== PROBLEM DESCRIPTION ==
If a line of the records contains the string "closes", copy it out.

(Items listed in a dataset)
+===+

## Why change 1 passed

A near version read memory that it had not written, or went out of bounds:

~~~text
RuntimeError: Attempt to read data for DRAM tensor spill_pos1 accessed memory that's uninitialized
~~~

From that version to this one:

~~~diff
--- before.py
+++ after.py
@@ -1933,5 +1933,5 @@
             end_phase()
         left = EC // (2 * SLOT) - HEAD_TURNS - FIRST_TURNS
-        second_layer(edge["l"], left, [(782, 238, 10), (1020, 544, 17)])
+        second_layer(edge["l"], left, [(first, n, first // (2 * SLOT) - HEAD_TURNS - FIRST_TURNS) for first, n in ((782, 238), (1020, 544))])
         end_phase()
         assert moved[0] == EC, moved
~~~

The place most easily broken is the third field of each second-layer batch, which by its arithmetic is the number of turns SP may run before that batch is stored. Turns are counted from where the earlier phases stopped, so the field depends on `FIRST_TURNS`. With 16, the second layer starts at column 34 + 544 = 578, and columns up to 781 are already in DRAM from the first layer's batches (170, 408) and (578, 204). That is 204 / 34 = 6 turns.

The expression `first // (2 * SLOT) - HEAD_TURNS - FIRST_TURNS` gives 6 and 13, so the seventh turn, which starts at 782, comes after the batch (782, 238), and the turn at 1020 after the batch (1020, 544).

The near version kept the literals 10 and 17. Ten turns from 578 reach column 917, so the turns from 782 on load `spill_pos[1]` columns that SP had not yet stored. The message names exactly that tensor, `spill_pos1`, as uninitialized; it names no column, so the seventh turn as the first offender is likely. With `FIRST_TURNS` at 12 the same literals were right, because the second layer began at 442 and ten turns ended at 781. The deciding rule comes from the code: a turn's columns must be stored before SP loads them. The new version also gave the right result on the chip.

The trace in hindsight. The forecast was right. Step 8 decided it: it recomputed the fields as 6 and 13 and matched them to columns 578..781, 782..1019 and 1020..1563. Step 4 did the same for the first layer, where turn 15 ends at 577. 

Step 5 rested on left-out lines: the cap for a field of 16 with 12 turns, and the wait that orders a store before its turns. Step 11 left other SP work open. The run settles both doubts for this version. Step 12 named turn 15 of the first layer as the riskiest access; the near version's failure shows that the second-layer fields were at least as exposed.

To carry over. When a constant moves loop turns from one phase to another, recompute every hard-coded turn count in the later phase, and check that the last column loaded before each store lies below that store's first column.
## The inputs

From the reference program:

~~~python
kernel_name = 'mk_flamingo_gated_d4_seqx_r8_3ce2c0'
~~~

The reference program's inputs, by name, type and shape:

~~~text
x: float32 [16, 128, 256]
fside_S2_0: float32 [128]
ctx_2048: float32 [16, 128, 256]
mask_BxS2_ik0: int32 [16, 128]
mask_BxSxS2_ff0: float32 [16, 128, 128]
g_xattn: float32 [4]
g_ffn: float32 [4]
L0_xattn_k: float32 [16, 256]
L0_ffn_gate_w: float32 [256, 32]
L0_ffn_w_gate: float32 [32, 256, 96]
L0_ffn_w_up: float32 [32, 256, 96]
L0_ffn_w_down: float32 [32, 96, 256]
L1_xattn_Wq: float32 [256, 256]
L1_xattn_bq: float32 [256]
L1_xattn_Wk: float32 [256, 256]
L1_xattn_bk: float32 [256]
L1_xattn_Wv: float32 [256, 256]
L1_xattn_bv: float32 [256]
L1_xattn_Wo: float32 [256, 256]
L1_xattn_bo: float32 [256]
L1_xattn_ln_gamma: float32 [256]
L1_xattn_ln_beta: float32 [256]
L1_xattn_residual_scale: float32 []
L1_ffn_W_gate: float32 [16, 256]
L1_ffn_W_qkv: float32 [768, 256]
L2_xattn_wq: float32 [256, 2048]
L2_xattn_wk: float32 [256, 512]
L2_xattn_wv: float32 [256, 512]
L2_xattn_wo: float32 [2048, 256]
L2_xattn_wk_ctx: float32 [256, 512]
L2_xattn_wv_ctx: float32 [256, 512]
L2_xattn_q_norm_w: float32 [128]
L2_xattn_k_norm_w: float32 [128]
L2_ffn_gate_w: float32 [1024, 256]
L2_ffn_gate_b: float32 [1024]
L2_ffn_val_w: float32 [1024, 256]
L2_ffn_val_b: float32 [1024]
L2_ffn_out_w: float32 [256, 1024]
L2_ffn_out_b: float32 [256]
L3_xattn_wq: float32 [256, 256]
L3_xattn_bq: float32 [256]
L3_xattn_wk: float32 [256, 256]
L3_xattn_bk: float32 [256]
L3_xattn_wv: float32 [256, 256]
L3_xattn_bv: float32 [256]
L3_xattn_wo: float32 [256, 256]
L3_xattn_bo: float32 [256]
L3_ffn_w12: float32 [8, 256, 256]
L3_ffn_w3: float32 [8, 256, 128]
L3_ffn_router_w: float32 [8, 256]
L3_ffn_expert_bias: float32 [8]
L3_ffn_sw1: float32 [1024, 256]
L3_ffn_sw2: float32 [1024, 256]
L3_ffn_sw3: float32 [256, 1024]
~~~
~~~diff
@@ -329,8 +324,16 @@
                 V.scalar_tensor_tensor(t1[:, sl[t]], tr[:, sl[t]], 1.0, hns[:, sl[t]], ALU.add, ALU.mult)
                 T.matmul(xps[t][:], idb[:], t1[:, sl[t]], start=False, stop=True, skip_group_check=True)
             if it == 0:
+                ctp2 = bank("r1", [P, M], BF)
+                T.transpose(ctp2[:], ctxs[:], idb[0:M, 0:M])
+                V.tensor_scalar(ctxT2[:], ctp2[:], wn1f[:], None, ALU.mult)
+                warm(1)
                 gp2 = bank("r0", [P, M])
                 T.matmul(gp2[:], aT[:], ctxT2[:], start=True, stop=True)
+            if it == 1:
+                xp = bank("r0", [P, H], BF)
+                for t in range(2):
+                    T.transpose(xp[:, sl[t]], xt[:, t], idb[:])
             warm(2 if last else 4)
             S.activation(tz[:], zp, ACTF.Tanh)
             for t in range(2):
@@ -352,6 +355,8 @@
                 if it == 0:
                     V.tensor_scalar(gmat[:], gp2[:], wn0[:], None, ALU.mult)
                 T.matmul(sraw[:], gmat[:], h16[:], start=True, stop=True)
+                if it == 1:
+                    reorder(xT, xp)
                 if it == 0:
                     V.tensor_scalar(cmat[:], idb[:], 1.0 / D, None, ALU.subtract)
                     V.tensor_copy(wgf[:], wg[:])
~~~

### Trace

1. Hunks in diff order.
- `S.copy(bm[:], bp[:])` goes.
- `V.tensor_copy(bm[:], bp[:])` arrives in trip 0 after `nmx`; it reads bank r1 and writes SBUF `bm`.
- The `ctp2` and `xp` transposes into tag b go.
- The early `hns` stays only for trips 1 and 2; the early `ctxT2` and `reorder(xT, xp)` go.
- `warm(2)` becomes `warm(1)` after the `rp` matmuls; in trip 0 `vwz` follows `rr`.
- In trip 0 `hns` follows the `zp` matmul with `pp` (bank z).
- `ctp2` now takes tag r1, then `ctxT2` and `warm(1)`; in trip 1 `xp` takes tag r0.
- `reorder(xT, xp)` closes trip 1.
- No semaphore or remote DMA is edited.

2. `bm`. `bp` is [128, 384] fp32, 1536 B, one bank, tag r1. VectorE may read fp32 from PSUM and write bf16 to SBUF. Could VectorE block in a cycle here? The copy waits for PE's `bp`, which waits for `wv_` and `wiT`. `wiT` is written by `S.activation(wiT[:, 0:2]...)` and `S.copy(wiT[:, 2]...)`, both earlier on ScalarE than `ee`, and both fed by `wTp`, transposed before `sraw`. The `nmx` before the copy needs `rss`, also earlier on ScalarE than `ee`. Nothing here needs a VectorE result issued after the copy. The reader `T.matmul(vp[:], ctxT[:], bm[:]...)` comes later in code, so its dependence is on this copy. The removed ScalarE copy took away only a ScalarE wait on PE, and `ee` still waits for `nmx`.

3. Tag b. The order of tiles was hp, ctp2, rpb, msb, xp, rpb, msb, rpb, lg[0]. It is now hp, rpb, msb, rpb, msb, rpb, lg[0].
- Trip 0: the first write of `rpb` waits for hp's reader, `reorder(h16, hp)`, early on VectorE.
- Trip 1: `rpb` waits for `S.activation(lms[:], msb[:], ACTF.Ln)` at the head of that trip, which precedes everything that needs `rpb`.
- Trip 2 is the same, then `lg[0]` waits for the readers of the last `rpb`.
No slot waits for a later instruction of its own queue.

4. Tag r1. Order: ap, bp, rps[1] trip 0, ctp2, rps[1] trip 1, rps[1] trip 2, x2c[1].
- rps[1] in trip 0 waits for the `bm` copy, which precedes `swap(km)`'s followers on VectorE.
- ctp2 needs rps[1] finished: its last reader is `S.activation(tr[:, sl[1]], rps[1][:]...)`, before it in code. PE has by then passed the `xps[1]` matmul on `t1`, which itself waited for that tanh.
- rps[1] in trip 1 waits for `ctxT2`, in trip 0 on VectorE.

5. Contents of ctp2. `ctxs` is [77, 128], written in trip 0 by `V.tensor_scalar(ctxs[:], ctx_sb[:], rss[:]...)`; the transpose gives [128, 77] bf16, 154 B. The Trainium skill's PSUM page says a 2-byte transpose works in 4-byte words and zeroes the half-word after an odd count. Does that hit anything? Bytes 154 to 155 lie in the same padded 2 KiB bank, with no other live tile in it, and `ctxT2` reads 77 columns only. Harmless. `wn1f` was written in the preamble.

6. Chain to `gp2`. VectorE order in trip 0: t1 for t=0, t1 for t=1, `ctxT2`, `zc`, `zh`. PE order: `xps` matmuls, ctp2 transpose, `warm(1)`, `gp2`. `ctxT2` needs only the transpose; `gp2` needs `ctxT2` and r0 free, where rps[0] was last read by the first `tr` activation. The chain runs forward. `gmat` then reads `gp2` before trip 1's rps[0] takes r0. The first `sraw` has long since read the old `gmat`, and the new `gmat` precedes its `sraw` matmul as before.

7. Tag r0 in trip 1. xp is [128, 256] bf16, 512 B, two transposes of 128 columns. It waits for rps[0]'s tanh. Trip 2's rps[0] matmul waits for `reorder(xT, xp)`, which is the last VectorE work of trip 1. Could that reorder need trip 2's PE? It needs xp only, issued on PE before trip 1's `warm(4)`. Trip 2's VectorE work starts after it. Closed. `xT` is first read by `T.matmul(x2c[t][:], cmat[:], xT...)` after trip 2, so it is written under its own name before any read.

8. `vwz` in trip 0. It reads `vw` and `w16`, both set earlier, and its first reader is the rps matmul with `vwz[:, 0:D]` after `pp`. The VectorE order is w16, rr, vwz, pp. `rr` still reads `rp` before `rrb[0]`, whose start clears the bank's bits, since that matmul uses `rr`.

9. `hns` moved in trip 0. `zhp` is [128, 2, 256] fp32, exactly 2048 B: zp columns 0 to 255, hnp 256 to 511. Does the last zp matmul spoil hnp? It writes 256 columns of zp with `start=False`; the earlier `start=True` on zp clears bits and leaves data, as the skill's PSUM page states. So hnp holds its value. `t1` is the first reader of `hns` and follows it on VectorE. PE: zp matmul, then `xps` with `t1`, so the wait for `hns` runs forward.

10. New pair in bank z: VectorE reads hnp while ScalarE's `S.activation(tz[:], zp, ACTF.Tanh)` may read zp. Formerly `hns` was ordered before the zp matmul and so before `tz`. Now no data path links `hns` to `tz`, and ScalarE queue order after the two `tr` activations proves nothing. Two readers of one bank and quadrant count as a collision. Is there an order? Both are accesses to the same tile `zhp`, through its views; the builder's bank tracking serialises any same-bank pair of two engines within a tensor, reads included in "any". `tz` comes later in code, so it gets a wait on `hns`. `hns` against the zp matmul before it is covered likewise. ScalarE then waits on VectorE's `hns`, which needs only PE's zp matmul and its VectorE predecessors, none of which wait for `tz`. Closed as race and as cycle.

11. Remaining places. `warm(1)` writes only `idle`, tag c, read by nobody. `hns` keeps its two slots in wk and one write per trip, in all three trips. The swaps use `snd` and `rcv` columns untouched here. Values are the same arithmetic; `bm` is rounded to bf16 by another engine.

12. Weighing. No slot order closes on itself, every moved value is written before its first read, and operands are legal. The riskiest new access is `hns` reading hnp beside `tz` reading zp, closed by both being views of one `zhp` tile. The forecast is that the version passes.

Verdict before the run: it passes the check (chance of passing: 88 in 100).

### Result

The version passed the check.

+===+

== COMPLETED EXERCISE ==
- `reorder(xT, xp)` closes trip 1.
12. Weighing. No slot order closes on itself, every moved value is written before its first read, and operands are legal. The riskiest new access is `hns` reading hnp beside `tz` reading zp, closed by both being views of one `zhp` tile. The forecast is that the version passes.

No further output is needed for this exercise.